Кстати, о синтаксисе. Оказывается, синтаксиса в жизни женщин почти нет. Есть морфология. Может быть, даже одна физиология. Но до этого я не добрался. Аля жила в Париже. Москва была далеко. Я с трудом писал свою прозу в чужом, неуютном Берлине.
Лифшиц был прав: берлинские притоны никуда не годились. Там негде было даже поставить машинку. А писать очень хотелось. Письма в Париж шли не скоро. Начиналась весна.
Однажды мне чуть не позвонил из Парижа Всеволод Иванов. Был еще другой Иванов — Вячеслав. Был и третий — Георгий. Но об этом в другой раз…

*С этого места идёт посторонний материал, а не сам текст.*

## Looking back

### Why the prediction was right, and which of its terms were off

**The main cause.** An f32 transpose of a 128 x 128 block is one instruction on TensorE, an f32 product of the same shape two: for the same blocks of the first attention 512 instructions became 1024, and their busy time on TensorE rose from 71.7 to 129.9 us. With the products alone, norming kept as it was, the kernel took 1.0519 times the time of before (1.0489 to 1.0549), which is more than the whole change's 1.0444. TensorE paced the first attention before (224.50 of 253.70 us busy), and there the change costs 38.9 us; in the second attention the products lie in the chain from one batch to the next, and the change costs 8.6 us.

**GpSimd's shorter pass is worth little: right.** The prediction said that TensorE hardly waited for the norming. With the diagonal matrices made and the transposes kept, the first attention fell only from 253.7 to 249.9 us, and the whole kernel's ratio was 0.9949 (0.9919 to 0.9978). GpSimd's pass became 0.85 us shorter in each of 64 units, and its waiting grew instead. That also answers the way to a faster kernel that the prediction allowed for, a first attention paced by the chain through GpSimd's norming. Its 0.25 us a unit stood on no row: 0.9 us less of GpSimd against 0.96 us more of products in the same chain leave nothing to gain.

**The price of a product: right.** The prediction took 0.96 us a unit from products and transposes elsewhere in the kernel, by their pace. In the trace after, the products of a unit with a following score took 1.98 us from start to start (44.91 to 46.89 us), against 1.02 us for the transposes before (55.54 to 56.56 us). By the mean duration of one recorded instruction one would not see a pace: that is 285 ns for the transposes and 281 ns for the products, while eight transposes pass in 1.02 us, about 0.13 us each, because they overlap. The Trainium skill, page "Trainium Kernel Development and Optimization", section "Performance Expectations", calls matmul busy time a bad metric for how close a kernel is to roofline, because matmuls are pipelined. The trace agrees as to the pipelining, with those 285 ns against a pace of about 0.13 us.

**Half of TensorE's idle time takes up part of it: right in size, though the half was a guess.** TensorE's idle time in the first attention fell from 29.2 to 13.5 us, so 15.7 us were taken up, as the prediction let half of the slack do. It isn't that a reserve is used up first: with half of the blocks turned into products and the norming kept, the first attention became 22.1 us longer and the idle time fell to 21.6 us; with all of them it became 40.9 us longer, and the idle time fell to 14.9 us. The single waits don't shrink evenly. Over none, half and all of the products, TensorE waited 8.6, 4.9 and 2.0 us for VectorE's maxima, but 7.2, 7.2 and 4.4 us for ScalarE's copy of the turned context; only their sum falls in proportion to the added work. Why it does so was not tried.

Помню песню, которую в юности пел Татлин — в школе живописи, ваяния и зодчества. Там были слова:
На углу стоит аптека.
Любовь гложет человека…
Ее содержание поразило меня.
Но послушаем лучше Стендаля. Или нет — Мопассана.
Лучше Мопассана.
Мопассан знал о них (о женщинах) все. Или почти все. Все знал Толстой. Но не сказал. Жаль. Иначе статьи Луначарского о нем были бы совсем другие… В искусстве время необратимо. Как и в жизни.
…Светало. Над лужами шли облака. По мостовой торопливо шли Хлебников и Пастернак с Марией Синяковой. Пил, спивался и неумело скандалил синеглазый Есенин. Айседора Дункан на ледяном полу танцевала в холодном Новочеркасске.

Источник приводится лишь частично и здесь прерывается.